- Born: James Merriman Jackson July 25, 1910 Indianapolis, Indiana, U.S.
- Died: November 25, 1984 (aged 74) Desert Hot Springs, California, U.S.

Champ Car career
- 6 races run over 7 years
- Best finish: 7th (1946)
- First race: 1946 Indianapolis 500 (Indianapolis)
- Last race: 1951 Pikes Peak Hill Climb (Pikes Peak)
| Wins | Podiums | Poles |
| 0 | 1 | 0 |

Formula One World Championship career
- Active years: 1950, 1952, 1954
- Teams: Kurtis Kraft
- Entries: 3 (2 starts)
- Championships: 0
- Wins: 0
- Podiums: 0
- Career points: 0
- Pole positions: 0
- Fastest laps: 0
- First entry: 1950 Indianapolis 500
- Last entry: 1954 Indianapolis 500

= Jimmy Jackson (racing driver) =

American racing driver (1910–1984)

James Merriman Jackson (July 25, 1910 – November 25, 1984) was an American racing driver.

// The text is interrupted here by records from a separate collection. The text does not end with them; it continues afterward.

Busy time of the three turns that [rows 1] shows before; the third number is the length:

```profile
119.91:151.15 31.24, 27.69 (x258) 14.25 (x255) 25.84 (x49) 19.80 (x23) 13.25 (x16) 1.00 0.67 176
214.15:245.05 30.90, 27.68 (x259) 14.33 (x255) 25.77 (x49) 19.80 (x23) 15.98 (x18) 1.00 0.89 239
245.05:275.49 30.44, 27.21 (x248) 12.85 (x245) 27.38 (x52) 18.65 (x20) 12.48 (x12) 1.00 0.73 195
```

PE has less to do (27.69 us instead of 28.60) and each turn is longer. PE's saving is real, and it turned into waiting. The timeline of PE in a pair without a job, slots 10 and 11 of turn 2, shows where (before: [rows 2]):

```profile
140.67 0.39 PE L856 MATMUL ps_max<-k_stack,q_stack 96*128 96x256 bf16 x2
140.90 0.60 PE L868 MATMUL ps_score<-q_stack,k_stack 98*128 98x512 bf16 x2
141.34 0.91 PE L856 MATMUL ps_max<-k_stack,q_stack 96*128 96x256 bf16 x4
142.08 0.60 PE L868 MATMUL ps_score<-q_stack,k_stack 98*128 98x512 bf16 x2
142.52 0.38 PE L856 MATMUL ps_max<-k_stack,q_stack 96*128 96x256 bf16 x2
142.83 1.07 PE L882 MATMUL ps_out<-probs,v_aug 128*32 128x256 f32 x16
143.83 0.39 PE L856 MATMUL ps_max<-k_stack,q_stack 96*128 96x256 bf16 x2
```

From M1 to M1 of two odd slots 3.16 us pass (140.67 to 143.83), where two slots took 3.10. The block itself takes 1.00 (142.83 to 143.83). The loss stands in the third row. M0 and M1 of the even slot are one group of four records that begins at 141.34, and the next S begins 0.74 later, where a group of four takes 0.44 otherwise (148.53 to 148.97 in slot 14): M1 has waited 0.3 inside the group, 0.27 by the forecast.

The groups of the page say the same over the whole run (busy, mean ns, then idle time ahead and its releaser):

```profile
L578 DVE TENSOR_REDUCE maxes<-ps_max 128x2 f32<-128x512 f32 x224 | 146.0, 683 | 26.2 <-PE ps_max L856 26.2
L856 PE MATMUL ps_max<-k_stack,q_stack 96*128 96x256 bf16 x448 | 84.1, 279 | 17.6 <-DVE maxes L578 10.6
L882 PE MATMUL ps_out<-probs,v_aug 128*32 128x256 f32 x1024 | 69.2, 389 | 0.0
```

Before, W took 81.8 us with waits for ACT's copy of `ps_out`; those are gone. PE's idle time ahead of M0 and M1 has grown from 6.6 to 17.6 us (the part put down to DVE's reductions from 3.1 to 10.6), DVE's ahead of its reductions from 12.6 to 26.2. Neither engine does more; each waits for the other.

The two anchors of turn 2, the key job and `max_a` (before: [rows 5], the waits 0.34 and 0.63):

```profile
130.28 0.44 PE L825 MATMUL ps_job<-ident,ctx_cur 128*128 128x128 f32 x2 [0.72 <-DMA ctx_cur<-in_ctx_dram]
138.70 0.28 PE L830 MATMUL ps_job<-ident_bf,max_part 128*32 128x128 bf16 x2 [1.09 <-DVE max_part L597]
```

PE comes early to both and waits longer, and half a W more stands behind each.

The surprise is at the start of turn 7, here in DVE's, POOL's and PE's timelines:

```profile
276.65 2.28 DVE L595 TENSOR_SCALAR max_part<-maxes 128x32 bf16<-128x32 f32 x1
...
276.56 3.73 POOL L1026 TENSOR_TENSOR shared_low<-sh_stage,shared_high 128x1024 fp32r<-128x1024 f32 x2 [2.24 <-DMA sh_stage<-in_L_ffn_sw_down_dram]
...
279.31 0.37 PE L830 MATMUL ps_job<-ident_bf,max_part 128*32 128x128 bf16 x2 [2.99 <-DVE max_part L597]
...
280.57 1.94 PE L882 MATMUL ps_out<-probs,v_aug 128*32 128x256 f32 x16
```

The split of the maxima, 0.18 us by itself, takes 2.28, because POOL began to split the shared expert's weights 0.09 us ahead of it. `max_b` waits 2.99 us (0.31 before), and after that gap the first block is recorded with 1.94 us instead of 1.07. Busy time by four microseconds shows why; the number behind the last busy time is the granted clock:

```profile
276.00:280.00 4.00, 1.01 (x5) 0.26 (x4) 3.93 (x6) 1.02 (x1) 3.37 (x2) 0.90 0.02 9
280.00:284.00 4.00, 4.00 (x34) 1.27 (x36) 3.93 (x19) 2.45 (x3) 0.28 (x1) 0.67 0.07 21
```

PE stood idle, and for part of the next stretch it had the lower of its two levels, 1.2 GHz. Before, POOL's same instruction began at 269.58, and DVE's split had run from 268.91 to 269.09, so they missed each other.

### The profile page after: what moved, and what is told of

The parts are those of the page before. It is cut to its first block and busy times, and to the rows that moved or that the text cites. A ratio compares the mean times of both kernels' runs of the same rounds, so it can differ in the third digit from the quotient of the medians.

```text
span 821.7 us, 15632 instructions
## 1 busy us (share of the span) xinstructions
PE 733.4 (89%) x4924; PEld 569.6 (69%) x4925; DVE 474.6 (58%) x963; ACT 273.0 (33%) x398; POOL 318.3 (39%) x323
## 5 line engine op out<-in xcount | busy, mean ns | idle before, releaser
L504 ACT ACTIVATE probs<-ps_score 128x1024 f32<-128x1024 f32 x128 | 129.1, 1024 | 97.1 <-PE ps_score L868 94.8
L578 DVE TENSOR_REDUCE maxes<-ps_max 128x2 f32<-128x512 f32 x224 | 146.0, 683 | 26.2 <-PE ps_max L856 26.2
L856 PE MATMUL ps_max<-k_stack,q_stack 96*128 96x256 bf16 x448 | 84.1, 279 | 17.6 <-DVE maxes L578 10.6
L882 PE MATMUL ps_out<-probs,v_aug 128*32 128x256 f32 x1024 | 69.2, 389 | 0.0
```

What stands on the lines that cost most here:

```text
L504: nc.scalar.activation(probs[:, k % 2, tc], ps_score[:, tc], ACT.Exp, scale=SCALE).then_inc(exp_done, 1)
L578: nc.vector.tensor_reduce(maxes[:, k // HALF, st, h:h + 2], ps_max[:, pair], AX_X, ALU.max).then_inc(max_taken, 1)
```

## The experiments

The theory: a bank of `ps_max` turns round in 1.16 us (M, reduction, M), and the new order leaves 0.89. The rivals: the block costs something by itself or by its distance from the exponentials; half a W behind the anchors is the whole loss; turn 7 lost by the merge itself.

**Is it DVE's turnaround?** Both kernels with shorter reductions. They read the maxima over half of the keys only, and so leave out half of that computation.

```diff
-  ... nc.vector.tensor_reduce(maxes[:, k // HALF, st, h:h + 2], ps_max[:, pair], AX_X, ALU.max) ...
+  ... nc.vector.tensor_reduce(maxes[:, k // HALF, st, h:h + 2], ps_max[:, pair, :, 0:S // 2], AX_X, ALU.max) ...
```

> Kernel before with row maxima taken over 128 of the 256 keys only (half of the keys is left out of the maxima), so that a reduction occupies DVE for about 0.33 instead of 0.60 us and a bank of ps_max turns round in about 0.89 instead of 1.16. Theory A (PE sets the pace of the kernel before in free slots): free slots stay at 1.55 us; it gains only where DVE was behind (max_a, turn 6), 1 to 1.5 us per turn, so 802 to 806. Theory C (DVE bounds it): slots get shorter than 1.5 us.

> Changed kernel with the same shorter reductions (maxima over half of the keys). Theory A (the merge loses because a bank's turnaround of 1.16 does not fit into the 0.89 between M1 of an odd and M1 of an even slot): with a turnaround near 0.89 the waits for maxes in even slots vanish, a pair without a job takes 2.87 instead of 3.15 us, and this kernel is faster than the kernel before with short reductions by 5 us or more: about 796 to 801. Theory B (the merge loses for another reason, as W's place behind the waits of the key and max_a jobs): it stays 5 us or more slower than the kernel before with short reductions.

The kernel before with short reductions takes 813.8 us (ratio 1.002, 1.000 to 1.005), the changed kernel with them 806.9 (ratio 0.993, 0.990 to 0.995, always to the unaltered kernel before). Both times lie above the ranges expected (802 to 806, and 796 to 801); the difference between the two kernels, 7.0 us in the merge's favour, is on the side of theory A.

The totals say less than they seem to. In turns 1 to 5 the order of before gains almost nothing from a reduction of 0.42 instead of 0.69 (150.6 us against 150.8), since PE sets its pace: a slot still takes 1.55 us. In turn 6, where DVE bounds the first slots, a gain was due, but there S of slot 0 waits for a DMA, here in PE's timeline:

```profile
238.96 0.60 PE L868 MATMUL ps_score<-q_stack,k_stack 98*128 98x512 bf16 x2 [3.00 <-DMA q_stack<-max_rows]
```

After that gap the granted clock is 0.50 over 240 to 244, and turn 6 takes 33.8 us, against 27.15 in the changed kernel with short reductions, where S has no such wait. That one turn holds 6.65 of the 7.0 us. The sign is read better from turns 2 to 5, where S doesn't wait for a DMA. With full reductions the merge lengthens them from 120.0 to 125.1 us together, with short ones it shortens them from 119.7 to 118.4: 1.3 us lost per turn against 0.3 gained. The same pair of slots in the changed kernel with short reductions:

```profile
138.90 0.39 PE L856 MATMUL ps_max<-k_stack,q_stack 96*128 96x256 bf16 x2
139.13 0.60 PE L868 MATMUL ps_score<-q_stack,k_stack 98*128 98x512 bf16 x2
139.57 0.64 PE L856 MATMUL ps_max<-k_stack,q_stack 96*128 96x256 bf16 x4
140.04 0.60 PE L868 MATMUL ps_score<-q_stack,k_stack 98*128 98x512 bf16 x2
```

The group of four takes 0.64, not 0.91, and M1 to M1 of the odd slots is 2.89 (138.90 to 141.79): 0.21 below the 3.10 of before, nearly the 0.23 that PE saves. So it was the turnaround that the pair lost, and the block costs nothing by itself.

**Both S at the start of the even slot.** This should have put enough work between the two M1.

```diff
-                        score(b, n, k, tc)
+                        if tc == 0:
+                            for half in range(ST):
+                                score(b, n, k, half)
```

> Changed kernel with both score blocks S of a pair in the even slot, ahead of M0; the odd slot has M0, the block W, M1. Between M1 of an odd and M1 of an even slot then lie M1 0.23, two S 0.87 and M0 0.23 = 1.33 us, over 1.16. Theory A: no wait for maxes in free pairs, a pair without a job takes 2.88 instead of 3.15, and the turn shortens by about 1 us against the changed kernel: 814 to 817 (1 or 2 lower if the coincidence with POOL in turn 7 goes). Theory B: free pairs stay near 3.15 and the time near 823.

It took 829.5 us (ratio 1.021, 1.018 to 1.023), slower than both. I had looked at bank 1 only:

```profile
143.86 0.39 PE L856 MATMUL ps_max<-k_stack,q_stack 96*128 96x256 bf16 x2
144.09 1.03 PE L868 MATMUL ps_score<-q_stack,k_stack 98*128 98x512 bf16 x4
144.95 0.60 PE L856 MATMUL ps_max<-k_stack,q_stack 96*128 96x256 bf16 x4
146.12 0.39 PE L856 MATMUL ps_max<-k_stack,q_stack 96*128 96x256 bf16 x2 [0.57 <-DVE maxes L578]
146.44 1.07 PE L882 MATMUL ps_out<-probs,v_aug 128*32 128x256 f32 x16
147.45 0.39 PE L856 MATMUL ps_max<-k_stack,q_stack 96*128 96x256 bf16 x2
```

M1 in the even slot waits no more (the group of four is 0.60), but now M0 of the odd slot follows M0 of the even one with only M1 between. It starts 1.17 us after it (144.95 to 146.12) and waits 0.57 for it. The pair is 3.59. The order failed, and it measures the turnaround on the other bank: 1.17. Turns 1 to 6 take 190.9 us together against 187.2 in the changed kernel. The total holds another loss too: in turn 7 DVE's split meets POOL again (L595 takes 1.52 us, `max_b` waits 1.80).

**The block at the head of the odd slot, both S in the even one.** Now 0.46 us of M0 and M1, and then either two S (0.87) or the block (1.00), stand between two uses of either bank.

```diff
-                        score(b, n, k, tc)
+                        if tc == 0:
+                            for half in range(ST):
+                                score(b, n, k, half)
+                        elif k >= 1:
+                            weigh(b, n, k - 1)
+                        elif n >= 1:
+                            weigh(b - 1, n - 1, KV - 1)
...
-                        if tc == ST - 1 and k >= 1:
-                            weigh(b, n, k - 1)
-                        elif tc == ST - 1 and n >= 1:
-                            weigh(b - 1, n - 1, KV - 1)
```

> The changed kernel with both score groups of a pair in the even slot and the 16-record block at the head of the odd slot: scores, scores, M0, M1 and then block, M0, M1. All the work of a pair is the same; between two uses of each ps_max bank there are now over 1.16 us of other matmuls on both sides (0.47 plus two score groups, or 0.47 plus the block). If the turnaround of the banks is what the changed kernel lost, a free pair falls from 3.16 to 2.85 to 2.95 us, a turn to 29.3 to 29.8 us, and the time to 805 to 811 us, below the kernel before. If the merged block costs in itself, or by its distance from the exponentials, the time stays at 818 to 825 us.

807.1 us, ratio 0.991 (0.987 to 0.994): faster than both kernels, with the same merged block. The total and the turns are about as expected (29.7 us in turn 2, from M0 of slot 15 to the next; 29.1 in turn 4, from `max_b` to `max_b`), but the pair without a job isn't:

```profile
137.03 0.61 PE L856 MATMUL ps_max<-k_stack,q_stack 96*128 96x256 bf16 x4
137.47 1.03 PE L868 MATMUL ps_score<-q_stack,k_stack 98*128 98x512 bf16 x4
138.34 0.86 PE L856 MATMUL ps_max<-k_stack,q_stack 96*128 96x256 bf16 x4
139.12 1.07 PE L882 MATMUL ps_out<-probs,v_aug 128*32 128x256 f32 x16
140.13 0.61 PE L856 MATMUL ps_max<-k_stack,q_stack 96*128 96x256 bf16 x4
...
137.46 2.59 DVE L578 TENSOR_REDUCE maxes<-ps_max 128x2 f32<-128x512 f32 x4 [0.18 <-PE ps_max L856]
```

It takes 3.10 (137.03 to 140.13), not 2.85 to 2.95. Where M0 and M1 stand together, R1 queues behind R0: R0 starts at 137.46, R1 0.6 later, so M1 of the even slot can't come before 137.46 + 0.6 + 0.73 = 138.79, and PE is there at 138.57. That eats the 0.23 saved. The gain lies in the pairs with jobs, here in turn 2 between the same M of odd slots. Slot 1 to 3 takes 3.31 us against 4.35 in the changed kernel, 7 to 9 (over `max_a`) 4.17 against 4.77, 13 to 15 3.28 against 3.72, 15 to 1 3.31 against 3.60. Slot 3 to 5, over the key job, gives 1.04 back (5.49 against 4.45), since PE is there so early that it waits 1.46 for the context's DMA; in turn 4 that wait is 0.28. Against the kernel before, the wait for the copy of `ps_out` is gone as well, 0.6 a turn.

== World Drivers' Championship career ==

The AAA/USAC-sanctioned Indianapolis 500 was included in the FIA World Drivers' Championship from 1950 through 1960. Drivers competing at Indianapolis during those years were credited with World Drivers' Championship participation, and were eligible to score WDC points alongside those which they may have scored towards the AAA/USAC National Championship.

Jackson participated in two World Drivers' Championship races at Indianapolis. His best finish was 15th place, and he scored no World Drivers' Championship points.

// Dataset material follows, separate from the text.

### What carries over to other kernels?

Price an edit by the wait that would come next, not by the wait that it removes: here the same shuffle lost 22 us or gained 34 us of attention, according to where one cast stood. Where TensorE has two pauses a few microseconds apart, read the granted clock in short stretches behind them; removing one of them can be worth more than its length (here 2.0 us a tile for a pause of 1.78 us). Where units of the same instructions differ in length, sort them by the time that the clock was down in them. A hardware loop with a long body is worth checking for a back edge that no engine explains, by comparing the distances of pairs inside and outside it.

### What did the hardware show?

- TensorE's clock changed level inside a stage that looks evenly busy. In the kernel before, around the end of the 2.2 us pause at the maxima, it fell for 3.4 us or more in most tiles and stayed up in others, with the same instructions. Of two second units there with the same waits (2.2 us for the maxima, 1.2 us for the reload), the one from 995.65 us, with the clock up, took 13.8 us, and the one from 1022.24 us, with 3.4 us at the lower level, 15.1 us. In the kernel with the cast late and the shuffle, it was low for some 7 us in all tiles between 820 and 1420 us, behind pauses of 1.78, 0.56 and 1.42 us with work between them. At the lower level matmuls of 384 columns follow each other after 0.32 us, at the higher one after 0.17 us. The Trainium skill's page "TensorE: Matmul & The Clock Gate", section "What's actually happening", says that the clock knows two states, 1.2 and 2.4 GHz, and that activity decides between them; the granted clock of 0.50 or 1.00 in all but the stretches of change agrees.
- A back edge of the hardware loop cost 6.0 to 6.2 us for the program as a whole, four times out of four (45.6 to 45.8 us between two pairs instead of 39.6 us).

== Motorsports career results ==

=== Indianapolis 500 results ===

| Year | Car | Start | Qual | Rank | Finish | Laps | Led | Retired |
|---|---|---|---|---|---|---|---|---|
| 1946 | 61 | 5 | 120.257 | 24 | 2 | 200 | 5 | Running |
| 1947 | 7 | 10 | 122.266 | 11 | 5 | 200 | 0 | Running |
| 1948 | 61 | 4 | 127.510 | 7 | 10 | 193 | 0 | Spindle |
| 1949 | 61 | 7 | 128.023 | 15 | 6 | 200 | 0 | Running |
| 1950 | 61 | 32 | 129.208 | 33 | 29 | 52 | 0 | Supercharger |
| 1954* | 16 | - | - | - | 15 | 57/196 | 0 | Running |
| Totals |  |  |  |  |  | 845 | 5 |  |

| Starts | 5 |
| Poles | 0 |
| Front Row | 0 |
| Wins | 0 |
| Top 5 | 2 |
| Top 10 | 4 |
| Retired | 2 |

- shared drive with Duane Carter

==Personal life==
Jackson was a graduate of Arsenal Technical High School. He painted his 1946 Indianapolis 500 entry green, as gesture to the school's colors, and finished second. This despite a superstition against painting race cars green at Indianapolis.